The thermal properties of native and modified taro starches are presented in Figure 1. These results are consistent with the trends observed in the viscosity profiles (Table 3). A substantial decrease in gelatinization temperature was observed (Figure 1a,c). The aforementioned alterations are attributed to the disruption of the ordered double-helical structures and a decrease in crystalline regions, which consequently results in a lower dissociation temperature [11,31]. The effect of US on ΔH was not significant (p > 0.05) across the range of sonication times or amplitudes that were evaluated (Figure 1b,d). The reduction in the gelatinization temperature and the decrease in ΔH suggest that some chains were degraded and some double helices were broken during ultrasonic cavitation [11,31]. This behavior has also been reported in US-modified starches from cassava, sweet potato, and taro [11,13,30]. It may also be related to the irregularly shaped granules produced after US treatment. These results are consistent with those reported by Cui & Zhu [17]. In contrast, CL significantly affected (p < 0.05) both the gelatinization temperature and the enthalpy. A significant increase in the maximum temperature was observed (Figure 1e,g). The increase in gelatinization temperature that has been observed in CL-modified starch can be attributed to the degree of cross-linking or substitution—namely, the strengthening of intermolecular bonds between starch chains through the incorporation of phosphate groups [36]. Despite the decrease in enthalpy observed for the CL-modified starch (Figure 1f,h), this phenomenon can be attributed to the structural organization that is induced via cross-linking. This reduces the enthalpy due to the formation of bonds that reinforce the starch structure, thereby requiring elevated temperatures for gelatinization to occur [37]. CL modification also induces molecular damage to the starch structure, resulting in the formation of free water molecules, and, consequently, a decrease in crystallinity. However, it has been reported that the thermal properties—particularly the gelatinization and enthalpy—are associated with both the degree and organization of crystalline regions [38]. This finding is consistent with the results observed in this study through this chemical modification.

3.2.3. Apparent Amylose Content

Table 4. Amylose content of taro starches modified via ultrasound (US) and chemical cross-linking (CL).

US-Treated Sample	Amylose Content (%)	CL-Treated Sample	Amylose Content (%)
Native starch	24.81 ± 0.23 f	Native	24.81 ± 0.23 a
US5-40	27.58 ± 2.15 ef	CL30:70 (0)	14.95 ± 0.73 b
US15-40	28.10 ± 0.53 e	CL30:70 (2.5)	2.32 ± 0.00 d
US25-40	31.21 ± 0.53 cd	CL30:70 (5)	2.66 ± 0.48 d
US35-40	34.15 ± 0.23 abc	CL60:40 (0)	10.97 ± 0.00 b
US5-50	26.71 ± 0.05 ef	CL60:40 (2.5)	7.51 ± 2.93 c
US15-50	27.40 ± 0.53 ef	CL60:40 (5)	10.10 ± 0.24 c
US25-50	31.56 ± 0.05 bcd	CL90:10 (0)	9.41 ± 0.24 c
US35-50	34.33 ± 0.05 ab	CL90:10 (2.5)	9.07 ± 0.24 c
US5-60	26.37 ± 0.05 ef	CL90:10 (5)	7.34 ± 1.22 c
US15-60	29.13 ± 0.05 d
US25-60	31.73 ± 2.15 bcd
US35-60	37.26 ± 0.23 a

Values are the means of two replicates ± standard deviation.

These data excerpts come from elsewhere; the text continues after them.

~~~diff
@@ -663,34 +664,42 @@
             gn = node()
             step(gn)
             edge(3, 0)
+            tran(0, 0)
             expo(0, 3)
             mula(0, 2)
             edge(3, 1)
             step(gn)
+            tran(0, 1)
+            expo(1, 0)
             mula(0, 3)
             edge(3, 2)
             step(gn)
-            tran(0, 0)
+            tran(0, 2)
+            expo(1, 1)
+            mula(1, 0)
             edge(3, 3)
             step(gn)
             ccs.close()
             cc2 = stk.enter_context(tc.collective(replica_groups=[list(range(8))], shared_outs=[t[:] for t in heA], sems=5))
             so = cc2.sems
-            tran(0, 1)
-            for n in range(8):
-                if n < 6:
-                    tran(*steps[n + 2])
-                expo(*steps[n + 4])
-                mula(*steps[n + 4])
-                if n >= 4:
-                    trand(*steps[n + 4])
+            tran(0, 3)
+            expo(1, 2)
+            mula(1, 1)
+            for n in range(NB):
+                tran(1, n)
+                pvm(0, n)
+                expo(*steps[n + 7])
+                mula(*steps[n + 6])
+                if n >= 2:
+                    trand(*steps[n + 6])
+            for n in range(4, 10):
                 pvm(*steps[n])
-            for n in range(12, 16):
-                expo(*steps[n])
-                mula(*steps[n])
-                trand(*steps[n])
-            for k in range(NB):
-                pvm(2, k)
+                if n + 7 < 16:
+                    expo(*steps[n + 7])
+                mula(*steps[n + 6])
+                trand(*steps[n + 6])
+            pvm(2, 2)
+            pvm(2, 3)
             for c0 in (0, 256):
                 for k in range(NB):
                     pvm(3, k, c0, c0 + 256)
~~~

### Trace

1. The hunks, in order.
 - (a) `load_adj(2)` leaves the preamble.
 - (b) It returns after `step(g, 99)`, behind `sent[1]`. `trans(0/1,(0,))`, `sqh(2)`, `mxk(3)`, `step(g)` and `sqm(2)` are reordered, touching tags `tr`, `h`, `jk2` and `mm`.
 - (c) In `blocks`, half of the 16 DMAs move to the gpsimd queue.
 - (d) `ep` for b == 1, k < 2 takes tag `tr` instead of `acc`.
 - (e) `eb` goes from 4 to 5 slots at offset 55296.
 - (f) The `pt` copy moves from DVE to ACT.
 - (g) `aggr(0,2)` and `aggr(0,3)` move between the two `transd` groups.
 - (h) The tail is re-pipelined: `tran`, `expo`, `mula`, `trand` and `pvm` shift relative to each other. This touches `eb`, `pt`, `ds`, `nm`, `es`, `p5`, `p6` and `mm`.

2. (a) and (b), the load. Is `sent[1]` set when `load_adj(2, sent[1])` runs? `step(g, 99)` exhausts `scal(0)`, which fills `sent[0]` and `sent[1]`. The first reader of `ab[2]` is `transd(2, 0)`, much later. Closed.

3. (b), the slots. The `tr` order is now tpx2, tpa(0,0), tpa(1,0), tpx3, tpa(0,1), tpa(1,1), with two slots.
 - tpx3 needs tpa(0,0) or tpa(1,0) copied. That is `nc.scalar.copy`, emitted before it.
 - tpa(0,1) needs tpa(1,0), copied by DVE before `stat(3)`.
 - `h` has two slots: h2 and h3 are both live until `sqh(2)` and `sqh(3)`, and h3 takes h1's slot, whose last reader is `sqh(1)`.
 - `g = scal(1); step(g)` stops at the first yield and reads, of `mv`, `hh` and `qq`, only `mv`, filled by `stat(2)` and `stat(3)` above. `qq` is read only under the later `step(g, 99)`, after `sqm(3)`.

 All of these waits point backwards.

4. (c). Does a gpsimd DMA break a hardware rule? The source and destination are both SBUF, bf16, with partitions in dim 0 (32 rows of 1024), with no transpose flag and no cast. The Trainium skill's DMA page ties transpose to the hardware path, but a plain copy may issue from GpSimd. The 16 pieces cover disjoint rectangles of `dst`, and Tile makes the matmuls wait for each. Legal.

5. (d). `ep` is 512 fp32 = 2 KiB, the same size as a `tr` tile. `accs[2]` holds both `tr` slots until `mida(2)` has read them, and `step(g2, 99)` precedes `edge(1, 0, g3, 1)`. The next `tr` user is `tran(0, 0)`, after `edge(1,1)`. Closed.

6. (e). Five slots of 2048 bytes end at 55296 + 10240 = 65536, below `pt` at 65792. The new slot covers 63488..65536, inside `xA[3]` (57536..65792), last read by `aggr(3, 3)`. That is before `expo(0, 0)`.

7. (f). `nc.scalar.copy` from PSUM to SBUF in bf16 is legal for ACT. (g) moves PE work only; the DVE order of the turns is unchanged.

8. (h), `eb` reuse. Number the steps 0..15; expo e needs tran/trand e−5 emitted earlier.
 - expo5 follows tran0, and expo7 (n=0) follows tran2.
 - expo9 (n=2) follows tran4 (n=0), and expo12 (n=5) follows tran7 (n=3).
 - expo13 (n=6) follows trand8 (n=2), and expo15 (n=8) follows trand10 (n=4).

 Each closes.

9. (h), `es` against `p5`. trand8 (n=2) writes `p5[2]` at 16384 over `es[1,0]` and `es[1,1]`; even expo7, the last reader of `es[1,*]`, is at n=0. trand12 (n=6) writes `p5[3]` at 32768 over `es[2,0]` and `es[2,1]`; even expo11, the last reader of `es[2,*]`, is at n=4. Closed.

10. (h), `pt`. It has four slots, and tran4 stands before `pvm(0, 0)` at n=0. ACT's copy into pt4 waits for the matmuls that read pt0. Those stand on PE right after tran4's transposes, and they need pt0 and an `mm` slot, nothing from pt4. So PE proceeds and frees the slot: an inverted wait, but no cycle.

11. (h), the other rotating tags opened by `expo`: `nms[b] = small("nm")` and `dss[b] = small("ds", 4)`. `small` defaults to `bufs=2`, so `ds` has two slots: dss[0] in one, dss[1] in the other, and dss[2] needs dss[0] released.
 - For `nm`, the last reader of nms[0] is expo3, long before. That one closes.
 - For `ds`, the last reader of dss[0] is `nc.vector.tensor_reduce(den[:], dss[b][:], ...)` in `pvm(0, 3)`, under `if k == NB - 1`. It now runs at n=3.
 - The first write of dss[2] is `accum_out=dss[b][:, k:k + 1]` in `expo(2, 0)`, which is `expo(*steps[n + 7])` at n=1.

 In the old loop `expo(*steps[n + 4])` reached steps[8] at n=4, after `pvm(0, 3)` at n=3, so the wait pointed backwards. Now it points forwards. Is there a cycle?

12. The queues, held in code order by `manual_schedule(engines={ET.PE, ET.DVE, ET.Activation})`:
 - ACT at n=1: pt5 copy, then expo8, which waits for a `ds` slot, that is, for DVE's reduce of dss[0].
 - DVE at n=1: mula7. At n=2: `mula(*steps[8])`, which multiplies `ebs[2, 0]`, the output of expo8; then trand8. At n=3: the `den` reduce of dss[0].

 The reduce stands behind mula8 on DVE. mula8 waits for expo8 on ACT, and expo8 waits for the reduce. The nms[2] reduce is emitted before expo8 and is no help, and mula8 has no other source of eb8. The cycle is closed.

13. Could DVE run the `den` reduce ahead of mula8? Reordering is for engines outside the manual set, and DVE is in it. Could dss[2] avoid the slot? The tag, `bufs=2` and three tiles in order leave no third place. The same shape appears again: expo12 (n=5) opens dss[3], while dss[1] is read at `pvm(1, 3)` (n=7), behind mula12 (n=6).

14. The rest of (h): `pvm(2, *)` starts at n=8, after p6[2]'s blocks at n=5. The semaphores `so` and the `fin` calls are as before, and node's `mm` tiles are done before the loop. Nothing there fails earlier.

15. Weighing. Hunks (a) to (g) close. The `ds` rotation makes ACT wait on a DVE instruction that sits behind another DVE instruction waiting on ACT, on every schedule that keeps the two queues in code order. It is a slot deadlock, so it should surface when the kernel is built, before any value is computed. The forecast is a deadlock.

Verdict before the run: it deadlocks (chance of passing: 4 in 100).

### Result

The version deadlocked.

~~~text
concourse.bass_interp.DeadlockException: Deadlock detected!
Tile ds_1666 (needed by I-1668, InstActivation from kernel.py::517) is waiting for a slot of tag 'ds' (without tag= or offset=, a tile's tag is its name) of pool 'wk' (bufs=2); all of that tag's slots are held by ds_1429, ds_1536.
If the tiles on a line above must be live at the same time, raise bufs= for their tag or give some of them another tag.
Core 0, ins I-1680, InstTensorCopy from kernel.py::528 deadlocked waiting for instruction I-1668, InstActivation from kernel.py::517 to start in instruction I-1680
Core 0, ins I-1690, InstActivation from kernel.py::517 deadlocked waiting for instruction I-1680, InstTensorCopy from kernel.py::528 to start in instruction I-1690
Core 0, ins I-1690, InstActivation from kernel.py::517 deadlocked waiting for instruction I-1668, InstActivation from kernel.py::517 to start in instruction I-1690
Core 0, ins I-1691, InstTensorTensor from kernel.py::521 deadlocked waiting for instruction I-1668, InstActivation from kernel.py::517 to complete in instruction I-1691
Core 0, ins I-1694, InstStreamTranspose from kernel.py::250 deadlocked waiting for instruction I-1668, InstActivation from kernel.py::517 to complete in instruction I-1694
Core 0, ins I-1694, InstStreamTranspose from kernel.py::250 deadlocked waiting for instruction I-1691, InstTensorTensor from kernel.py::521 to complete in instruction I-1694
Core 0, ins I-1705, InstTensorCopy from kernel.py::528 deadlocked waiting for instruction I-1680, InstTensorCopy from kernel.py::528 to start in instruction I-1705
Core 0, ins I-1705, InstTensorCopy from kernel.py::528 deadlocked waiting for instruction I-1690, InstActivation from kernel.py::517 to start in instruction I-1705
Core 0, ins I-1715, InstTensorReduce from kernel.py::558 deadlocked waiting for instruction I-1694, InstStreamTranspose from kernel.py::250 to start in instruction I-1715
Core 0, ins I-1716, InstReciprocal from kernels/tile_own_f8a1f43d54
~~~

Different letters within a column indicate significant differences (p < 0.05).

shows the amylose content of both native and modified taro starches. The physical properties of starches are closely related to the amylose-to-amylopectin ratio [39]. The native starch exhibited a typical amylose–amylopectin ratio (25–75). However, in the case of US modification, an increase in amylose content was observed in comparison to the native starch. This phenomenon is attributed to the cavitation effect produced via the ultrasound treatment. This is due to the high shear forces that are generated during the process of sonication. These forces have been shown to promote the degradation of starch chains [17,33]. The amylose content of the modified starches is comparable to the values reported for hybrid corn starch [39] and can therefore be used as a reference point for normal corn starch [40]. In contrast, CL modification resulted in a decrease in amylose content. This is because the chemical treatment facilitates the formation of intra- and intermolecular covalent bonds between short starch chains (amylopectin branches and amylose chains) [11,34].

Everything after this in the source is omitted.